D_W:  The statistics, that I have been working from tells me that the globalized( rich and   middle class), the localized middle class amount to a third  of the population each and the poor, a third. I can locate the statistics if you would like to see them. India is changing so fast that I suspect that the statistics I got is probably nearer the truth. But the argument that there are two middle classes, one connected with the global economy and one not is something that is incontrovertible. And the latter middle class is also being squeezed is also unarguable.
Rgds, Girdhar



  das_wunschdenken posted 2 mnths ago

Dear Shri Gopalji,

I am sorry that I didnt quote my source! Gurcharan Das' India Unbound: From Independence to the Global Information Age, the 2007 revised edition is what I quoted from.

Regards
d_w



  Rama Rao Garimella posted 2 mnths ago

My dear Giridhar Gopal garu,

I'm neither an economist nor a management guru but have following to say.

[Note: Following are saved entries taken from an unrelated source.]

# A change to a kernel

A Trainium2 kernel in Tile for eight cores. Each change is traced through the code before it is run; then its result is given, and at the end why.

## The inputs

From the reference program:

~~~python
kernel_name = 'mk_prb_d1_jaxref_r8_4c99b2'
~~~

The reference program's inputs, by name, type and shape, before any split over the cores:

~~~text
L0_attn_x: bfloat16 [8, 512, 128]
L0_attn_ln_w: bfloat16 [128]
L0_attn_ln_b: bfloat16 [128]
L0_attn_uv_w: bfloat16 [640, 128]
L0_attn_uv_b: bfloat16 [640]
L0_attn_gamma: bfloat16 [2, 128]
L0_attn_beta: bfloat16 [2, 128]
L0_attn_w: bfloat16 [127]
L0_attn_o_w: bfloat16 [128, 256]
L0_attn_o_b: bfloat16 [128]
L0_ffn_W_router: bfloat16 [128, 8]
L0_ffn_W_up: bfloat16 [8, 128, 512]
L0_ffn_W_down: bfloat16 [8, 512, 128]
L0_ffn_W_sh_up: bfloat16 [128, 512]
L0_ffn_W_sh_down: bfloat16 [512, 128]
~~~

1.Oil prices have shot up because USA has doubled its reserves. It should release some 350 Million Tons of oil into free market.
2. It should put a limit on the gas guzzling cars.
3. It should improve Public Transport and rapid Transport systems like BARC in Frisco. The ideal should be to carry more than 75% people to & from work in public transport.
4. It is not exploiting vast reserves of oil in Gulf of Mexico and Alaskan fields in the name of environment and to keep thje prices up. The oil cartel and their lobby is very strong and influential.
5. It should give subsidies and encouragement to Hybrid cars and make the use of two wheelers compulsory in Southern states and whenever weather permits.
6. As for food it should stop subsidising the farmers and allow them to cultivate all the land. No land should be allowed to remain fallow.Similarly it should allow the production of milk to go unfettered to maintain price levels. It should also ban convrsion of corn to ethanol.
7.Big countries like Australia should immediately bring more land under the plough and increase global food production.
But the oil cartel and the farmers' lobbies are too strong and control the President irrespective of his party.
The USA instead of blaming countries like China and India should put its own house in order.
Believe you me I'm no marxist when I suggest the above measures but a pragmatist.
With best wishes,
Ramarao.



  Girdhar Gopal posted 2 mnths ago

The Point I am also making Sampath is that the non global economy(over 66% of the total) IN INDIA is also on a downward spiral with comparatively stagnant incomes and increasing prices for fuel and other essentials. This sector is being priced out and this might have consequences.